---
title: TruthLens
emoji: 🔍
colorFrom: blue
colorTo: indigo
sdk: streamlit
sdk_version: 1.31.0
python_version: 3.10.13
app_file: app.py
pinned: false
---
# TruthLens: Advanced Fake News Detection Pipeline

TruthLens is an end-to-end fake news detection system that moves beyond simple machine learning probabilities.
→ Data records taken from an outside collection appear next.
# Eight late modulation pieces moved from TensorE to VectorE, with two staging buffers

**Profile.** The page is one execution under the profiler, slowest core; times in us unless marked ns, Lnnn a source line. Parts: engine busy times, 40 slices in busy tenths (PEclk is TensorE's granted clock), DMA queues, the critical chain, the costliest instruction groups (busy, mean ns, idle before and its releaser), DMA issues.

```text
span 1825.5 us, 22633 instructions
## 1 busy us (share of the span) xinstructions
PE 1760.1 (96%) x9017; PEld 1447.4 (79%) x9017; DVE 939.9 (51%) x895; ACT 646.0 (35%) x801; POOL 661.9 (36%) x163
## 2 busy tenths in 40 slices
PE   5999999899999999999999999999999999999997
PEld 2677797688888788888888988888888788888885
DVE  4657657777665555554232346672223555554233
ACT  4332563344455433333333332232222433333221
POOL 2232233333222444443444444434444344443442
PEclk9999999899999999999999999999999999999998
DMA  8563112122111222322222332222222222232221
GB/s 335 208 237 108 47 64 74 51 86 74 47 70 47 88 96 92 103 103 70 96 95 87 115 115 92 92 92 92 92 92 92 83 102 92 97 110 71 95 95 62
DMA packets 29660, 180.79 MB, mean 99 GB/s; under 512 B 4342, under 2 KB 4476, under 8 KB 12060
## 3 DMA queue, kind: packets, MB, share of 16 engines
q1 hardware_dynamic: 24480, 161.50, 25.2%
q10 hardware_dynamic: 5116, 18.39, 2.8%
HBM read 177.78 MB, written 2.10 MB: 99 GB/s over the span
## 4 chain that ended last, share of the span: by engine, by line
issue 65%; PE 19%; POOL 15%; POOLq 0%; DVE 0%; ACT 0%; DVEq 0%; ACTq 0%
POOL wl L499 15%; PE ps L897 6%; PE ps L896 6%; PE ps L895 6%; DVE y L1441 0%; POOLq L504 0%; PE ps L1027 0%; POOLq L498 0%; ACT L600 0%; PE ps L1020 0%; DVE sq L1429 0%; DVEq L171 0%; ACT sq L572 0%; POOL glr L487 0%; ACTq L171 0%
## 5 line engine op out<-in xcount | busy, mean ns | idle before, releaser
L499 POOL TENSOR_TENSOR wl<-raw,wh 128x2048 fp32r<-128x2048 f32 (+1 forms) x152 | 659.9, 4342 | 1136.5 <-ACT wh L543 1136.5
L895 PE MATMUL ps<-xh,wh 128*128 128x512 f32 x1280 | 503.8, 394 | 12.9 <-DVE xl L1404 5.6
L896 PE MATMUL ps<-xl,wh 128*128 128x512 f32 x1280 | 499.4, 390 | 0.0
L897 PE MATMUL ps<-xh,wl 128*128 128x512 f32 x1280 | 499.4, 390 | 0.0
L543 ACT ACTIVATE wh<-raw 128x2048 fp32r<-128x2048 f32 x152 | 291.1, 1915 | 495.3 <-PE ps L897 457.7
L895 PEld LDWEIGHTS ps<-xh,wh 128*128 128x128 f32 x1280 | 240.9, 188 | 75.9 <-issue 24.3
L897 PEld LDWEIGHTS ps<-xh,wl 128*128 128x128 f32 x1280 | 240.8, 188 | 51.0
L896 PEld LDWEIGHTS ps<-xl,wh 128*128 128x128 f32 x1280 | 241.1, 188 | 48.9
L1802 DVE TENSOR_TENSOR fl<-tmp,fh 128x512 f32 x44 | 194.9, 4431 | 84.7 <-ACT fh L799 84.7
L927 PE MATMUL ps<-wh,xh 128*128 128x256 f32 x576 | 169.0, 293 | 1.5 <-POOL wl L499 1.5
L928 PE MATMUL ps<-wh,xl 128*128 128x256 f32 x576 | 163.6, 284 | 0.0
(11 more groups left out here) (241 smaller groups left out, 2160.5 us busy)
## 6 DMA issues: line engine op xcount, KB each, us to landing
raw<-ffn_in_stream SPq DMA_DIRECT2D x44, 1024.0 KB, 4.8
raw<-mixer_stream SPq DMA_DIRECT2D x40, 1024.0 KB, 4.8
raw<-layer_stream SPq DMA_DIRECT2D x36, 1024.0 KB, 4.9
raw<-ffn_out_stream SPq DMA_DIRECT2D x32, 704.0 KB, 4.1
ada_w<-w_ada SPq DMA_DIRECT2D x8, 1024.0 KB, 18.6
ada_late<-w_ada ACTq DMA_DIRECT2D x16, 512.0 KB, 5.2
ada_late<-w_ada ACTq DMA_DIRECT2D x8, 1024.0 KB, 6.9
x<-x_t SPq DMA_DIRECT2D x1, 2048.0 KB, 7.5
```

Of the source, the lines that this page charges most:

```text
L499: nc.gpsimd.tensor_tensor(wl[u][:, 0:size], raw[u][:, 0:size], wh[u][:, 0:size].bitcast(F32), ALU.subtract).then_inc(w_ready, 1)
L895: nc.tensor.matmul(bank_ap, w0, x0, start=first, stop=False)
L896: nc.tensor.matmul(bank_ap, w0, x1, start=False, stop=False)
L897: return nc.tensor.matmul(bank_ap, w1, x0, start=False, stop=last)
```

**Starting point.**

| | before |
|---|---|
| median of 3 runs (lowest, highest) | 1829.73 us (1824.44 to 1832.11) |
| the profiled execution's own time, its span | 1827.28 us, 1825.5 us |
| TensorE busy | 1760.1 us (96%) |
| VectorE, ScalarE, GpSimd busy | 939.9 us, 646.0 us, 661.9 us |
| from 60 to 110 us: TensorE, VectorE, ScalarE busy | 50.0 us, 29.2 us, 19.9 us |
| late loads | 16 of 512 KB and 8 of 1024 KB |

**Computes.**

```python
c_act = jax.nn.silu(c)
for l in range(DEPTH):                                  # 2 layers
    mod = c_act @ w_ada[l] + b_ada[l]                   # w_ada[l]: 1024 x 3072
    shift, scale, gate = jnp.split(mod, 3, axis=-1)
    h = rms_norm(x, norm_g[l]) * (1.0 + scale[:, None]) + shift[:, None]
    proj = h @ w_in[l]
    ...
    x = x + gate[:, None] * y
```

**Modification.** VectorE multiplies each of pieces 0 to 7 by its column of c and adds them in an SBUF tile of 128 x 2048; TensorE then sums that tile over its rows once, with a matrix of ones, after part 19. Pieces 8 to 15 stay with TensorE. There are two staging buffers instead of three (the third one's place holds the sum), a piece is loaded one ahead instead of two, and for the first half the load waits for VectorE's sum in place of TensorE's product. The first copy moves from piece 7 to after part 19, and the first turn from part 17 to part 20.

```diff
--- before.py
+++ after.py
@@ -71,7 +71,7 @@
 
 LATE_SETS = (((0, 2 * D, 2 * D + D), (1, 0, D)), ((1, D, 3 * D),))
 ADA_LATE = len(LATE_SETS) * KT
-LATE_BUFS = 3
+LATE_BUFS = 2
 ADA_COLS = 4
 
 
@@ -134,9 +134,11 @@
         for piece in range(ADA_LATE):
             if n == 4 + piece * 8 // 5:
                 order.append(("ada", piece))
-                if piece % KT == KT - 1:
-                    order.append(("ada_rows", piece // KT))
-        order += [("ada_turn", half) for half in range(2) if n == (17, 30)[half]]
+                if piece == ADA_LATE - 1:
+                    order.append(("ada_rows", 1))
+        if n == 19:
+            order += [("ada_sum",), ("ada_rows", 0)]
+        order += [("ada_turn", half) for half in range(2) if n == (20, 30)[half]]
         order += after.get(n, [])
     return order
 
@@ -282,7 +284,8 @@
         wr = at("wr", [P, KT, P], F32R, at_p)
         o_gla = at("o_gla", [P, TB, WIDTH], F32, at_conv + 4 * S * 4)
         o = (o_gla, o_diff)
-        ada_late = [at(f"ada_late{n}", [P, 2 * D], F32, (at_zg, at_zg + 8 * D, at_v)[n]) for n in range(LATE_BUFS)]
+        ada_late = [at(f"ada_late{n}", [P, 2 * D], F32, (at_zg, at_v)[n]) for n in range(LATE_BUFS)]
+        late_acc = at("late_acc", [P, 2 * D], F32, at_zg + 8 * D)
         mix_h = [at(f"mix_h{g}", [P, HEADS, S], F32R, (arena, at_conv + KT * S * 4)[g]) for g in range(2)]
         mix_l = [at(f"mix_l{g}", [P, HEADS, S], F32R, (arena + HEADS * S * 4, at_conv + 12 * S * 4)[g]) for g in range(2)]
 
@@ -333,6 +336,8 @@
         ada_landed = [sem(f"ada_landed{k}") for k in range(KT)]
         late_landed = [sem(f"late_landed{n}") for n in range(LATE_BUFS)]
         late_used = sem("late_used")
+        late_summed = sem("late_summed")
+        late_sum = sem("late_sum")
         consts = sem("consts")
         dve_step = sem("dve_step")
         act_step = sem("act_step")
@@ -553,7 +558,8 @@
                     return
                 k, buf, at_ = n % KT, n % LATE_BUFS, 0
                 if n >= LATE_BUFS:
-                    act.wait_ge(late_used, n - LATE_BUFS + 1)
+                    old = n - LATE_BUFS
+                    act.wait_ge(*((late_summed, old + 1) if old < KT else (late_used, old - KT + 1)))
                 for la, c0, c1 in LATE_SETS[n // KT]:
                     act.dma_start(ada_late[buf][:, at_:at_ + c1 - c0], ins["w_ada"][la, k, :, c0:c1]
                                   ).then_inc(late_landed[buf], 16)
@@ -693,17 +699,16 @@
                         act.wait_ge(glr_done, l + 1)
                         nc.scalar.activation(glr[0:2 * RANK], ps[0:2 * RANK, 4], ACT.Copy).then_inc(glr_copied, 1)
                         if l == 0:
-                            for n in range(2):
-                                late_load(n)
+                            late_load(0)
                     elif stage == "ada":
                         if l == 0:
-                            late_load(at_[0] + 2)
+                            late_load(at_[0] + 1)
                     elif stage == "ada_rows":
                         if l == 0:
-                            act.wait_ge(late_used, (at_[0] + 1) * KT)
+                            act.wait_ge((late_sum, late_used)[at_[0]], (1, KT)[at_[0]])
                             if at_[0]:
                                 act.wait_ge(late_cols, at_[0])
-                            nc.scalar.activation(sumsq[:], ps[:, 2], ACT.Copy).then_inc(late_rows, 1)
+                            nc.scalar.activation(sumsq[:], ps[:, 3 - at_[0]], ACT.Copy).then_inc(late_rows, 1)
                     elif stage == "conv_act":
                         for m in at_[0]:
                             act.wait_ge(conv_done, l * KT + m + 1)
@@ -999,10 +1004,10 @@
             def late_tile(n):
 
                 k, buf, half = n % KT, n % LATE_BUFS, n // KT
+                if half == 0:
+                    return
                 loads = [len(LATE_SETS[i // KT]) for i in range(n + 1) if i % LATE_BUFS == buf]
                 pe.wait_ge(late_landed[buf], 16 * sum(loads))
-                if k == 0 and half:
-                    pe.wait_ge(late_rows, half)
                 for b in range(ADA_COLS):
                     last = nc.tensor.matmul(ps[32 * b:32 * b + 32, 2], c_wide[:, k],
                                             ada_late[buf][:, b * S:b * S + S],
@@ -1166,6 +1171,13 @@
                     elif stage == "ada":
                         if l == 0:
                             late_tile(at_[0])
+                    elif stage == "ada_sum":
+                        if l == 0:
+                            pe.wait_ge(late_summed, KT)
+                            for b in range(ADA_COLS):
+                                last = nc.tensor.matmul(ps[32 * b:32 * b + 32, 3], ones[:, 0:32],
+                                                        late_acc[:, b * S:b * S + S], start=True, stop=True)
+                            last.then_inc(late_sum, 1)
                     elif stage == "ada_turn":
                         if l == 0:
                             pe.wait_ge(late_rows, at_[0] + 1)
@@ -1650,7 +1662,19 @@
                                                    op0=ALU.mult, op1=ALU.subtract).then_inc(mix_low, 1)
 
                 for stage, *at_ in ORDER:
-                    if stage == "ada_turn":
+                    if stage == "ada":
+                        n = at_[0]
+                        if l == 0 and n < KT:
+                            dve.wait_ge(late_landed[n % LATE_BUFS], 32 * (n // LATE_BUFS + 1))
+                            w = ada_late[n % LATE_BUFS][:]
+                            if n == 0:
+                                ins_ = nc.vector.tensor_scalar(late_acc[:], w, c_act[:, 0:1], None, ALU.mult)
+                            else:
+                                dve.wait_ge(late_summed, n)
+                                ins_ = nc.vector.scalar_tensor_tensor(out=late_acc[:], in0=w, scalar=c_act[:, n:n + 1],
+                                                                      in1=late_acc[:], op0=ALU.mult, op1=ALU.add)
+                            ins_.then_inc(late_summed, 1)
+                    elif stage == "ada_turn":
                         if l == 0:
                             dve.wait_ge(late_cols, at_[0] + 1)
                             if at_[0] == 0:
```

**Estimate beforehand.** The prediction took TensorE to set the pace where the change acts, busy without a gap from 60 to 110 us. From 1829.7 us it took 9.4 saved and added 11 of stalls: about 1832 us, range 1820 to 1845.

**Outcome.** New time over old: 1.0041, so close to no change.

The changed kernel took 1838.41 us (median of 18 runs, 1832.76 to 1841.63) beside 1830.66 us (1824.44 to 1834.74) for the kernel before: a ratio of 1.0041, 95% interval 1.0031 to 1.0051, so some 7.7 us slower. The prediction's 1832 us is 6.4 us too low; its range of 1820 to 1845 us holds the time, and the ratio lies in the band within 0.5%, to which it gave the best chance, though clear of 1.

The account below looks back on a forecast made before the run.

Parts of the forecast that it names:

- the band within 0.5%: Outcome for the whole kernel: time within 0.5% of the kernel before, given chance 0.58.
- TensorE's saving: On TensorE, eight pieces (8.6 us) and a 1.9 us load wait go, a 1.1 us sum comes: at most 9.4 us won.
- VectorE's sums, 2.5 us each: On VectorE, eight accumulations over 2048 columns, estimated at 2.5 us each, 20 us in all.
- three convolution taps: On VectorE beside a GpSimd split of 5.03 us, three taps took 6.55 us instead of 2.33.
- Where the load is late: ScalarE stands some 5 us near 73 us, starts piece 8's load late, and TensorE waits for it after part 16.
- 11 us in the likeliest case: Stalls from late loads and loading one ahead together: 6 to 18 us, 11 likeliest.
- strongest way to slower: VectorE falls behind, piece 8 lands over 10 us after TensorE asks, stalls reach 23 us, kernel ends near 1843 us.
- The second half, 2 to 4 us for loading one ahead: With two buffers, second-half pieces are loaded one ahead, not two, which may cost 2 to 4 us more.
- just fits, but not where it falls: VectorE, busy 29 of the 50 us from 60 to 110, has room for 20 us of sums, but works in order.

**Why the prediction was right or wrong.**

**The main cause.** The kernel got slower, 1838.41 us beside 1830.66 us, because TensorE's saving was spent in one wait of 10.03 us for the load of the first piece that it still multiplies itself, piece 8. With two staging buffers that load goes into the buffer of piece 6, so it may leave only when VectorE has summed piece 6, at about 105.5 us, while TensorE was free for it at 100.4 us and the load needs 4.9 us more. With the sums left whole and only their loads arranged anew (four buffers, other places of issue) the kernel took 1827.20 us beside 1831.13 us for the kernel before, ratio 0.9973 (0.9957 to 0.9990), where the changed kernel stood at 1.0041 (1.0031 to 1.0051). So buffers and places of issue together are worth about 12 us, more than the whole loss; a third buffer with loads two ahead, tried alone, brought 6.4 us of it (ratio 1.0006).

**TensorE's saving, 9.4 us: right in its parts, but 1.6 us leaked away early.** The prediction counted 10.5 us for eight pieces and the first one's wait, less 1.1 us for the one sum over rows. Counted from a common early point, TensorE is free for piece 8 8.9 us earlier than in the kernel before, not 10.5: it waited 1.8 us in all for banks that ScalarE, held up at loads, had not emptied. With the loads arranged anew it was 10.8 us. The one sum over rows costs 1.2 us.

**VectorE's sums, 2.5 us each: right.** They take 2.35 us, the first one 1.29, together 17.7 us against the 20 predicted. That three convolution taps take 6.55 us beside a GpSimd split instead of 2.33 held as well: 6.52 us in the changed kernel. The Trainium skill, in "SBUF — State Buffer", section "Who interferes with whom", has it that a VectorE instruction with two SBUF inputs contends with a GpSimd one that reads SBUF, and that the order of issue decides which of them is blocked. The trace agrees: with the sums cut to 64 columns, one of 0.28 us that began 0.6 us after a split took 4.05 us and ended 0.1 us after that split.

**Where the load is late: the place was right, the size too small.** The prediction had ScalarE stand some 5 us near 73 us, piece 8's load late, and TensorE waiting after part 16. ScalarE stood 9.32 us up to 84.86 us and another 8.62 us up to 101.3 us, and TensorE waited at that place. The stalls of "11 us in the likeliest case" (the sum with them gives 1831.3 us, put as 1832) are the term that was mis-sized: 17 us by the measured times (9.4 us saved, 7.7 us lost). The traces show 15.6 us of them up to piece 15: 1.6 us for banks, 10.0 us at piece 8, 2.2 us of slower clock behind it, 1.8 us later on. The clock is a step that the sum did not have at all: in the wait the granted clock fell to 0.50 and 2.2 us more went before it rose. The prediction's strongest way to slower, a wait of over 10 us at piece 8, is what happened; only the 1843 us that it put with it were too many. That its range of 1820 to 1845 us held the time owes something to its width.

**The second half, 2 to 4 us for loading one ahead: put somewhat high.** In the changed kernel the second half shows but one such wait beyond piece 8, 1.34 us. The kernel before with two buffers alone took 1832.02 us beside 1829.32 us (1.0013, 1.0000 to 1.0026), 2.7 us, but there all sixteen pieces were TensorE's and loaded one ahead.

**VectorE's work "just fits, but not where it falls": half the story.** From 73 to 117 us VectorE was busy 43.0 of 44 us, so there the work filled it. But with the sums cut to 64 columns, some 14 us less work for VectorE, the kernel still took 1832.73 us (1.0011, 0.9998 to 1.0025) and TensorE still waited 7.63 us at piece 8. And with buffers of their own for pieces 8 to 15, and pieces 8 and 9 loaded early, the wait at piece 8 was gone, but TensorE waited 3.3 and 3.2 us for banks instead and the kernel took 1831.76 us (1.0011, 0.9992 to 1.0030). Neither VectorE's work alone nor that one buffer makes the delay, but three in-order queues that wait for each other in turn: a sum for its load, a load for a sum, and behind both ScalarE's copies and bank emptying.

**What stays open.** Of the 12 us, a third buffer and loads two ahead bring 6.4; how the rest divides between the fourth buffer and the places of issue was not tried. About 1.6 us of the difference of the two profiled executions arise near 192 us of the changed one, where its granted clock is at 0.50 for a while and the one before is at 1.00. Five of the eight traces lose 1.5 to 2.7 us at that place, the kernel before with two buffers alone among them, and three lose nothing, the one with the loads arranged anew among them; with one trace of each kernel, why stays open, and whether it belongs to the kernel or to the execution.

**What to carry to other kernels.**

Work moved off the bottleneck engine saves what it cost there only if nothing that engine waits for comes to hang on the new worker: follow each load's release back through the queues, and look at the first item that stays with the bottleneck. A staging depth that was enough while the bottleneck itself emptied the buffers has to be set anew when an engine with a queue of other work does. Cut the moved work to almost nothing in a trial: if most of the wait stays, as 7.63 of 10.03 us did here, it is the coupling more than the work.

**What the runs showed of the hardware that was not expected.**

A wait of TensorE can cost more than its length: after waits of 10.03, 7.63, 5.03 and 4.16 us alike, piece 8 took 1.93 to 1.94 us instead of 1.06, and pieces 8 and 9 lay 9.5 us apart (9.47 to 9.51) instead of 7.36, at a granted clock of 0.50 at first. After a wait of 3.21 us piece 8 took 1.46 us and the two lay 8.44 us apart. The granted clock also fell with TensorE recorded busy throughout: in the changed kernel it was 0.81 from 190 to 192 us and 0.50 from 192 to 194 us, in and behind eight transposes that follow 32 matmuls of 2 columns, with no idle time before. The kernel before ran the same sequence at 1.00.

It employs a robust **5-signal weighted scoring framework** built on journalistic standards, combining deep learning models (DistilBERT, RoBERTa), sequence models (LSTM), statistical models (Logistic Regression), and heuristic analysis to deliver explainable verdicts.

## 🌟 Key Features

*   **5-Signal Scoring Framework:**
    *   **Source Credibility (30%):** Evaluates outlet reputation, author presence, and source corroboration, including typosquatting checks.
    *   **Claim Verification (30%):** Combines AI probability with spaCy-based Named Entity Recognition (NER) and quote attribution analysis.
    *   **Linguistic Quality (20%):** Detects sensationalism, superlatives, passive voice, and uses DistilBERT to check if the headline contradicts the body.
    *   **Freshness (10%):** Contextual and date-based temporal scoring to detect outdated information.
    *   **AI Model Consensus (10%):** Ensemble voting from Logistic Regression, LSTM, DistilBERT, and RoBERTa.
*   **Adversarial Guardrails:** Hard caps and overrides for highly suspicious patterns (Triple Anonymity, Uncited Statistics, Headline Contradictions).
*   **Live Web Corroboration:** RAG (Retrieval-Augmented Generation) pipeline using live search to verify unambiguous claims.
*   **TruthLens UI:** A sleek, dark/light mode adaptable Streamlit dashboard providing detailed explainability down to the specific signals and deductions.

---

## 📁 Project Structure

```text
fake_news_detection/
├── app.py                     # Streamlit frontend (TruthLens UI)
├── run_pipeline.py            # Main script to run pipeline stages
├── requirements.txt           # Python dependencies
├── src/
│   ├── stage1_ingestion.py    # Downloads and prepares datasets
│   ├── stage2_preprocessing.py# Cleans text, tokenizes, and saves artifacts
│   ├── stage3_training.py     # Trains models (LR, LSTM, DistilBERT, RoBERTa)
│   ├── stage4_inference.py    # The 5-signal scoring engine and prediction logic
│   └── utils/
│       └── rag_retrieval.py   # Live web search corroboration functions
├── data/                      # Raw and processed datasets (created during execution)
└── models/                    # Trained models and vectorizers (created during execution)
```

---

## 🚀 Getting Started

### 1. Installation

Ensure you have Python 3.8+ installed. Install the required dependencies:

```bash
pip install -r requirements.txt
python -m spacy download en_core_web_sm
```

### 2. Running the Pipeline

The project is divided into stages. You can run the entire pipeline end-to-end, or run specific stages individually using `run_pipeline.py`.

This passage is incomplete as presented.